___ STORED DATA ___

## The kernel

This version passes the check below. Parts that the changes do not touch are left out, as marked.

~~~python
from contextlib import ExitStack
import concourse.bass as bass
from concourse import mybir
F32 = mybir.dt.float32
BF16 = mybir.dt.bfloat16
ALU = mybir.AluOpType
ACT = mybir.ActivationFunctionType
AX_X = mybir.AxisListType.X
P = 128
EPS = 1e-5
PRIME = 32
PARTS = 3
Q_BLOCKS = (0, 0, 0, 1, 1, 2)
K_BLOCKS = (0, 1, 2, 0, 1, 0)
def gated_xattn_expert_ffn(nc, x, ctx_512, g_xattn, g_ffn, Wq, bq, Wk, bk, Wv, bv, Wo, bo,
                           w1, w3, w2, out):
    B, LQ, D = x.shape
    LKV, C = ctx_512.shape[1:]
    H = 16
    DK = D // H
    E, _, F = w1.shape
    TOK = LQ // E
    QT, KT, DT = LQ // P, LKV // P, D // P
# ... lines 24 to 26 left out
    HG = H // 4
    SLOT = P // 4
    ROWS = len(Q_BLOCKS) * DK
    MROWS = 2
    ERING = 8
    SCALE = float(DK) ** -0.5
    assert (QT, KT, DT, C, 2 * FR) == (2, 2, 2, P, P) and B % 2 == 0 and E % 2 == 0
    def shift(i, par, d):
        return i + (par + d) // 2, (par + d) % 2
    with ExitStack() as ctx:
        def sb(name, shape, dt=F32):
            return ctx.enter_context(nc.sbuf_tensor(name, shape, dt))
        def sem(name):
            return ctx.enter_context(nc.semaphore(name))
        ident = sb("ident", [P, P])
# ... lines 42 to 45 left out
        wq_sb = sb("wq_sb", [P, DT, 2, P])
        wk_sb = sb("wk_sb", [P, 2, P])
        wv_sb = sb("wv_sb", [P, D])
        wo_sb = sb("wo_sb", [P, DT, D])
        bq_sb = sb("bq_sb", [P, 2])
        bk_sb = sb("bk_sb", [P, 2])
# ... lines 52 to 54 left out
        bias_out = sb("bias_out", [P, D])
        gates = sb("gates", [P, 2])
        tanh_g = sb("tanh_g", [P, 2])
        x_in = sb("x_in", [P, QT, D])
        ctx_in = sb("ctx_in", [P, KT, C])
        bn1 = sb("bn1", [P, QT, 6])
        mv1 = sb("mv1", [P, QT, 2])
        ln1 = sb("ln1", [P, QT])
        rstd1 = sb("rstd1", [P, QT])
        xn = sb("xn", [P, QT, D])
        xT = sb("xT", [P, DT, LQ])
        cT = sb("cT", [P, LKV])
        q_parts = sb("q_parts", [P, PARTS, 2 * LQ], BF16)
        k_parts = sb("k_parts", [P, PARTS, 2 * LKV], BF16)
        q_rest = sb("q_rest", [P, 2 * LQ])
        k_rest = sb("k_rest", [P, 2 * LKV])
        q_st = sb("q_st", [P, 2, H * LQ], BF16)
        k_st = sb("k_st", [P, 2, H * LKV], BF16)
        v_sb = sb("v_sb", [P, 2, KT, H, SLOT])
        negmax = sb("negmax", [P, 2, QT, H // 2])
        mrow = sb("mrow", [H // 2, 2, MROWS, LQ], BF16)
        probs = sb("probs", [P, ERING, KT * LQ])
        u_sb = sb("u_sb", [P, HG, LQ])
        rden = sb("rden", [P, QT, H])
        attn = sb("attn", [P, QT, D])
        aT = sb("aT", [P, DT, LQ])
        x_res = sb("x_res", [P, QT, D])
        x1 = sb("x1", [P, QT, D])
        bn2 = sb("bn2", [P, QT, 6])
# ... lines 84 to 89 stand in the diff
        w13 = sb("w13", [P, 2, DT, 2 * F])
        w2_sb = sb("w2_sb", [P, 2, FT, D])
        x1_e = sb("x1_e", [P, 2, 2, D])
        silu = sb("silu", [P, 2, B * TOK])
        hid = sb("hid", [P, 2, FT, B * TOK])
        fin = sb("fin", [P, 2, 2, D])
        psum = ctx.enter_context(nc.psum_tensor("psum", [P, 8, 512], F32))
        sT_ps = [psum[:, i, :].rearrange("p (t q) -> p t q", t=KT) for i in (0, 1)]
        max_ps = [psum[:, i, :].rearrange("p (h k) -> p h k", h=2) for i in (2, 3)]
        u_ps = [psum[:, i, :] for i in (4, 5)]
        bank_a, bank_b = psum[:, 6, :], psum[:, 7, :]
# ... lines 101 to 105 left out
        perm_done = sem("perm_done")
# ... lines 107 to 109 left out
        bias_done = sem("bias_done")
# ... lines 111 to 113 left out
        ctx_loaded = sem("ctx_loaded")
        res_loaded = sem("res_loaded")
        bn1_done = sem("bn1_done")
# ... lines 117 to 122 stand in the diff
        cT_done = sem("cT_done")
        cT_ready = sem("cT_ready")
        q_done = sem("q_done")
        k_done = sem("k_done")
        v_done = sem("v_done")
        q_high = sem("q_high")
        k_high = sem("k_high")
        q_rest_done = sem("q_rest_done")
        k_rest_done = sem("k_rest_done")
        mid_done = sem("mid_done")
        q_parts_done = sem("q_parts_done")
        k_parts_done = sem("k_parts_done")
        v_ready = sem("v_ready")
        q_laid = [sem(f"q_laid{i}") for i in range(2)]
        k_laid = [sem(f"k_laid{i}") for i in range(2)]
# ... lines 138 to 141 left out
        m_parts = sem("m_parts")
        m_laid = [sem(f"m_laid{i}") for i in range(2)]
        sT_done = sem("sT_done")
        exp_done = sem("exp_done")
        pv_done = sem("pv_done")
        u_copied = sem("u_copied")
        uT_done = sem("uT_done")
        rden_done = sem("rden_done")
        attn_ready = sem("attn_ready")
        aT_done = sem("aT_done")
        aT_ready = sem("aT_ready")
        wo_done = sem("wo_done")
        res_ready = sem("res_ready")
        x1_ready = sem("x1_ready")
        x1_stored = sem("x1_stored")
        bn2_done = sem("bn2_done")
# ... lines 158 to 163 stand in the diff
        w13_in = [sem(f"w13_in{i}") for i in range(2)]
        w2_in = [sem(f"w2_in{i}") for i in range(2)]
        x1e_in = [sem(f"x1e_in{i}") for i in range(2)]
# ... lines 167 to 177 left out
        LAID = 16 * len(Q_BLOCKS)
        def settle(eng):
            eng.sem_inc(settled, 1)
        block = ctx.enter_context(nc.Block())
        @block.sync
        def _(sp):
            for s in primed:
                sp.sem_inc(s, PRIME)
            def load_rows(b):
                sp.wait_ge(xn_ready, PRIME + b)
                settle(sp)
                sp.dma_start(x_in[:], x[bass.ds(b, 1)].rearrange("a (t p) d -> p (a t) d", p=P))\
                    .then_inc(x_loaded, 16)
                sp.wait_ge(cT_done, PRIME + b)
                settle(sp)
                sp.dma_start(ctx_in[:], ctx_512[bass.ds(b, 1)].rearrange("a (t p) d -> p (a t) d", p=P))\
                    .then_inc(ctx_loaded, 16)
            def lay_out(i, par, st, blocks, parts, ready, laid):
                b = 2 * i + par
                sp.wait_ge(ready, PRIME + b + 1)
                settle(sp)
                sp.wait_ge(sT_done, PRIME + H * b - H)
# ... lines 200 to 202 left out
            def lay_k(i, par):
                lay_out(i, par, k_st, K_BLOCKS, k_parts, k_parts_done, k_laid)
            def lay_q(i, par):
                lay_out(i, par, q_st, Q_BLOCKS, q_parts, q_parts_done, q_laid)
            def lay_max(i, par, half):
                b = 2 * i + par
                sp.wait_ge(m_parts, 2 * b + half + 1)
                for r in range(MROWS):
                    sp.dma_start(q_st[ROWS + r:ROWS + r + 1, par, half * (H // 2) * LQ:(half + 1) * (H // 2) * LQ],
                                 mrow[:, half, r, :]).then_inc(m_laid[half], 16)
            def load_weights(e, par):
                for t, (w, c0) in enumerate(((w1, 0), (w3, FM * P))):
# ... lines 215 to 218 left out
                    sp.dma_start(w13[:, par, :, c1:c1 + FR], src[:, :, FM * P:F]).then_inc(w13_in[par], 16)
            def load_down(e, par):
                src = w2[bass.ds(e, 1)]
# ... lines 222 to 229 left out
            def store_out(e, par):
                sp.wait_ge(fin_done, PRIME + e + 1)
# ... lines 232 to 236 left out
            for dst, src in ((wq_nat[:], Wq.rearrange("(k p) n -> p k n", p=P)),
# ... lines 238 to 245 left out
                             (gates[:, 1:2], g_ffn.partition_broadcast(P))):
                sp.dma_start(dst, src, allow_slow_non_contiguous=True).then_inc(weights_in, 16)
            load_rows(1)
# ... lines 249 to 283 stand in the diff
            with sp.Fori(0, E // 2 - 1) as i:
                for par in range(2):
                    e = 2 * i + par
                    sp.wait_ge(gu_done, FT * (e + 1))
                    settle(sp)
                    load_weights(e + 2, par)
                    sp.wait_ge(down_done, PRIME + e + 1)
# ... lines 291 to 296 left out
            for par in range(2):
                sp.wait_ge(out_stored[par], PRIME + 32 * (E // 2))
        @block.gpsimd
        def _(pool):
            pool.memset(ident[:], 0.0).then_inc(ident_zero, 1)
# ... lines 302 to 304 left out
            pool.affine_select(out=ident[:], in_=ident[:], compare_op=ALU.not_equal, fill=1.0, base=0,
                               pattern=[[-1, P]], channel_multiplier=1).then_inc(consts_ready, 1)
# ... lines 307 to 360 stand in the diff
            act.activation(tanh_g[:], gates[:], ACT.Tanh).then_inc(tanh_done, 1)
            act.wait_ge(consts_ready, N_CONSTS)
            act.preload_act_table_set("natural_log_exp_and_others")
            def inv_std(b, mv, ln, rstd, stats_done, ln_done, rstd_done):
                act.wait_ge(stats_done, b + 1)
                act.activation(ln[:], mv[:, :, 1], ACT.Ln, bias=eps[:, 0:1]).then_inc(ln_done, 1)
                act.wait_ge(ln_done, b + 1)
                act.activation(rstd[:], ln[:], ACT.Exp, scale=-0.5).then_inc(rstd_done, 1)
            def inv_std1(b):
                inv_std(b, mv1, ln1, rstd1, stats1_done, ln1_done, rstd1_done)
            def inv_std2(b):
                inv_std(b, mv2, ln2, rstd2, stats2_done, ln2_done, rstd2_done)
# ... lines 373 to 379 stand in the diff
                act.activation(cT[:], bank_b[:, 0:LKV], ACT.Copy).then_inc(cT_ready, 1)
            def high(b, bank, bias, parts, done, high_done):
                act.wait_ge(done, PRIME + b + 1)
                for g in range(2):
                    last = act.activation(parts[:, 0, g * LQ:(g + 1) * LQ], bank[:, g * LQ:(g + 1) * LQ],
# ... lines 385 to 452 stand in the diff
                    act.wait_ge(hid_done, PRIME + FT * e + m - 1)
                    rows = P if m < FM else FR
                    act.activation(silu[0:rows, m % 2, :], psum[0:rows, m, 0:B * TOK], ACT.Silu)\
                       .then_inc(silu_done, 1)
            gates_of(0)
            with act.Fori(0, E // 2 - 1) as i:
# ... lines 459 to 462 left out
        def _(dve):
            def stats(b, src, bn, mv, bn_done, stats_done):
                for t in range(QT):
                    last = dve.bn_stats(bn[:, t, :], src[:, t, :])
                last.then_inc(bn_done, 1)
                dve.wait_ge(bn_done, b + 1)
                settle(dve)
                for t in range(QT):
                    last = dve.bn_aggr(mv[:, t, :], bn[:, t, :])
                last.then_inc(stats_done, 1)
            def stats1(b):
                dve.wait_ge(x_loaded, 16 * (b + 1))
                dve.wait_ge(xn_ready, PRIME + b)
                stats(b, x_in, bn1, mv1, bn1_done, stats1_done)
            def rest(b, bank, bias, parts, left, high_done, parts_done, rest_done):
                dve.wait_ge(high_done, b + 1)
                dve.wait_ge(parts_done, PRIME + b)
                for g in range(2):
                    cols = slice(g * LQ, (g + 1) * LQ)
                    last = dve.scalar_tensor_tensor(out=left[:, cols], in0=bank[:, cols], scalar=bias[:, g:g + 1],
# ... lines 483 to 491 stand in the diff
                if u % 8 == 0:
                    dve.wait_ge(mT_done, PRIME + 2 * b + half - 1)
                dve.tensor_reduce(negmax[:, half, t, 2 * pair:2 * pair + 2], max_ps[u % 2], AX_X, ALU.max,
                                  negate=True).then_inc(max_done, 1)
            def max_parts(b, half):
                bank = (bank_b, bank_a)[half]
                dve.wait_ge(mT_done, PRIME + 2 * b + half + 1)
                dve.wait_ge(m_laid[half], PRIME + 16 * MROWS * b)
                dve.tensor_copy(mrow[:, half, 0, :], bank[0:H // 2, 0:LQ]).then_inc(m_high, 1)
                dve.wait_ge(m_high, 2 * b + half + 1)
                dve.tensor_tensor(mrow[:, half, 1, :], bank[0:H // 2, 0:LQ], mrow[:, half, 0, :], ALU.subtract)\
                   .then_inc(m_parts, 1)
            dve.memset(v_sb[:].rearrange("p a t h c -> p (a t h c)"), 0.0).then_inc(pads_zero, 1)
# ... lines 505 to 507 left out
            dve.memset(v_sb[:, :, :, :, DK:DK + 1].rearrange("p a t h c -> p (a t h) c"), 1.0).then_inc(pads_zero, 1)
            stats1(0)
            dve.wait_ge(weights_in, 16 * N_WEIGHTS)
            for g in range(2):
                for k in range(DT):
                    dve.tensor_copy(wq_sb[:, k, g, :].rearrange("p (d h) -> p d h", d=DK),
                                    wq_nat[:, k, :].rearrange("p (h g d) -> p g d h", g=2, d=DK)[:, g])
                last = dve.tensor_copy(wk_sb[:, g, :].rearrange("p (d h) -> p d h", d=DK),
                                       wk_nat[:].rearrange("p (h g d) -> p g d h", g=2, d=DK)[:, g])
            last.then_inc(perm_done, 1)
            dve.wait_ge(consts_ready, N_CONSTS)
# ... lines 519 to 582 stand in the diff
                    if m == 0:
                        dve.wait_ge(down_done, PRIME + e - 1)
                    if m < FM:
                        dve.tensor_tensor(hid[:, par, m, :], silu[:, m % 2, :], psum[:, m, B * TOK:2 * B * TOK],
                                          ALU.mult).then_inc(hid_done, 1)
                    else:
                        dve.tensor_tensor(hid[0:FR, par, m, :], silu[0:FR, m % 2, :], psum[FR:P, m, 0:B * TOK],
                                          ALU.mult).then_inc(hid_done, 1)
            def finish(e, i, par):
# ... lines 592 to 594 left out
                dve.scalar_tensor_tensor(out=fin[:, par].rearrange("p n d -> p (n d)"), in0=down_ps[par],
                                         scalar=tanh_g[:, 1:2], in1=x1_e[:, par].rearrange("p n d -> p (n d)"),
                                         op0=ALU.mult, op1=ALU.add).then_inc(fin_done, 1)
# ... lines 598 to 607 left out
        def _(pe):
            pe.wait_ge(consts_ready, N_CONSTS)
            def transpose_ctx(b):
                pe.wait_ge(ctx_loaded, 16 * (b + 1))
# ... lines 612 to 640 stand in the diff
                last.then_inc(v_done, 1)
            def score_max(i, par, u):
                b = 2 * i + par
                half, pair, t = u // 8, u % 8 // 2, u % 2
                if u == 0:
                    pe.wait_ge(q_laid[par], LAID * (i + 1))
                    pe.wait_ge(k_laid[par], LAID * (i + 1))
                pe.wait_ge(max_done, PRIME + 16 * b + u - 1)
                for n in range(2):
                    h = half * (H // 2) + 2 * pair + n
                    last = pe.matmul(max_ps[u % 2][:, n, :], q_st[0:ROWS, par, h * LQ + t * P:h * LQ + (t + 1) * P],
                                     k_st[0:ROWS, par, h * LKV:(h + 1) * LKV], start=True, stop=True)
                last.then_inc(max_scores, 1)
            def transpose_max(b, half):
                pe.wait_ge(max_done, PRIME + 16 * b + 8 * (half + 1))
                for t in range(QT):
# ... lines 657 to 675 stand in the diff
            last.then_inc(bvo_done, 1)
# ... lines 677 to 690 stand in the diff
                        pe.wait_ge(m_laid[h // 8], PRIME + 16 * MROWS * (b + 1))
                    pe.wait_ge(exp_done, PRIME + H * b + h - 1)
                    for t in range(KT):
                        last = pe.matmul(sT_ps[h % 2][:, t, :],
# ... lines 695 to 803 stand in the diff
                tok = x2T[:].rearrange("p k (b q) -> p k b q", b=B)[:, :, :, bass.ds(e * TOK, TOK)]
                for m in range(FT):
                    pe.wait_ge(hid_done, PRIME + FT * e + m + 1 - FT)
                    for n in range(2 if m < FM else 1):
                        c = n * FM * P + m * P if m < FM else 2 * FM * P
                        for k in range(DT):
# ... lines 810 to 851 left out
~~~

___

WHAT TO WORK ON: In the listing above, locate the line containing "# ... lines 291 to 296 left out" and the line containing "gates[:], ACT.Tanh).then_inc(tanh_done, 1)", then transcribe both and every line between them verbatim.

EXERCISE RESPONSE:
# ... lines 291 to 296 left out
            for par in range(2):
                sp.wait_ge(out_stored[par], PRIME + 32 * (E // 2))
        @block.gpsimd
        def _(pool):
            pool.memset(ident[:], 0.0).then_inc(ident_zero, 1)
# ... lines 302 to 304 left out
            pool.affine_select(out=ident[:], in_=ident[:], compare_op=ALU.not_equal, fill=1.0, base=0,
                               pattern=[[-1, P]], channel_multiplier=1).then_inc(consts_ready, 1)
# ... lines 307 to 360 stand in the diff
            act.activation(tanh_g[:], gates[:], ACT.Tanh).then_inc(tanh_done, 1)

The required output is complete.